If a line of the records holds the word "loops", copy it out.

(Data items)
Start of Block
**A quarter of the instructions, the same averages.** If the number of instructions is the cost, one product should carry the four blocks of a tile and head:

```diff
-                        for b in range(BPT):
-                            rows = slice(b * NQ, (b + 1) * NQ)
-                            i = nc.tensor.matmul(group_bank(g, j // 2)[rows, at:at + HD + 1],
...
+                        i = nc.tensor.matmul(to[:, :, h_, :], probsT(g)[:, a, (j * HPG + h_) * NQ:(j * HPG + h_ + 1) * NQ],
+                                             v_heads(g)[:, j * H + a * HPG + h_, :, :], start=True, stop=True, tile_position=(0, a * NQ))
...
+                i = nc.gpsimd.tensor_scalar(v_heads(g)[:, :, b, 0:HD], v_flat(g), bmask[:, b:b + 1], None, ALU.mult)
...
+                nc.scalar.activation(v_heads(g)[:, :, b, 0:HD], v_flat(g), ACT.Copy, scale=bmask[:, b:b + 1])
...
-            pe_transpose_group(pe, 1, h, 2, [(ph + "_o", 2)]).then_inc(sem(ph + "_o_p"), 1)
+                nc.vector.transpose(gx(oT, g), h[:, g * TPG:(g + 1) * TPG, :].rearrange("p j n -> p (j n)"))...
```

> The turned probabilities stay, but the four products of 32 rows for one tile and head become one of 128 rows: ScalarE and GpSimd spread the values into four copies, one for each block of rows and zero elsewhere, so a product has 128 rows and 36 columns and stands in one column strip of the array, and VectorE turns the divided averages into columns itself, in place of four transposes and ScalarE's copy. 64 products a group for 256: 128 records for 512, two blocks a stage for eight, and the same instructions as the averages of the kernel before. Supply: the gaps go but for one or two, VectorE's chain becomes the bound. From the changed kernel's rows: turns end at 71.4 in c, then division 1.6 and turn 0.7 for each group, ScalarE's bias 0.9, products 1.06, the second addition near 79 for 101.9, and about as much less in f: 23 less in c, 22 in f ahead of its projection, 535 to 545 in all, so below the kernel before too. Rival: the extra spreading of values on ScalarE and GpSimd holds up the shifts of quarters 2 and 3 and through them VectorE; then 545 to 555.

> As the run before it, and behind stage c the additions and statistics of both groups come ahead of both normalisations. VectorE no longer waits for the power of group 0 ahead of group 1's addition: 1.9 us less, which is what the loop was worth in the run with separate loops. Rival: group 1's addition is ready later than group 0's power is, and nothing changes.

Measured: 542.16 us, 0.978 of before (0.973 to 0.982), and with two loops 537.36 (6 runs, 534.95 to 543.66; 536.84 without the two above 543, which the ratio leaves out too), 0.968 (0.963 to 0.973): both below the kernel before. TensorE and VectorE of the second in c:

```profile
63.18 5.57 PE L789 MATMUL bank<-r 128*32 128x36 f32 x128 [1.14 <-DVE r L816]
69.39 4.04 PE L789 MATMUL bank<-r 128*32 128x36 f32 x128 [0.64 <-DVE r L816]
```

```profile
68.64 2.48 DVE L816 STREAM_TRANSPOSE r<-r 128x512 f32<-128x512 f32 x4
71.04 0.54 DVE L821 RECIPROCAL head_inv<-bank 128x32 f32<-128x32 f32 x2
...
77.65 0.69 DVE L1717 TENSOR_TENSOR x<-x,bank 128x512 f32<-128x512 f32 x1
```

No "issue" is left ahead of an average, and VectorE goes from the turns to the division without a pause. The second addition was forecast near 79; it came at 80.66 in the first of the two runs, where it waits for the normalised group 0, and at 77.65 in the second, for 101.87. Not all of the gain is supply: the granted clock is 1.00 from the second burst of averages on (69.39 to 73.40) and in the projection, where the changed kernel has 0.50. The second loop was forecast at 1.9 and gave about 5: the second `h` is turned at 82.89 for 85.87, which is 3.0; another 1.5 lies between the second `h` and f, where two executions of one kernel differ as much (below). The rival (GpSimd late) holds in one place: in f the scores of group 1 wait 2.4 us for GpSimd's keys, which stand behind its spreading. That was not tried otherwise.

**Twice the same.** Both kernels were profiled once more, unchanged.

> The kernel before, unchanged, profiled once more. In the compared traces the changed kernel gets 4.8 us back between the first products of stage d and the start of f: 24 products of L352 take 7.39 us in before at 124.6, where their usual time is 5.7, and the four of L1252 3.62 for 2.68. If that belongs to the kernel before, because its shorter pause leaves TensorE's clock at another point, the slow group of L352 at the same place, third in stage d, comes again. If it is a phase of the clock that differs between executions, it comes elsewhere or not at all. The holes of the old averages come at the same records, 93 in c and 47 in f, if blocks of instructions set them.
End of Block
SOLUTION FOR THIS EXERCISE:
> As the run before it, and behind stage c the additions and statistics of both groups come ahead of both normalisations. VectorE no longer waits for the power of group 0 ahead of group 1's addition: 1.9 us less, which is what the loop was worth in the run with separate loops. Rival: group 1's addition is ready later than group 0's power is, and nothing changes.
Measured: 542.16 us, 0.978 of before (0.973 to 0.982), and with two loops 537.36 (6 runs, 534.95 to 543.66; 536.84 without the two above 543, which the ratio leaves out too), 0.968 (0.963 to 0.973): both below the kernel before. TensorE and VectorE of the second in c:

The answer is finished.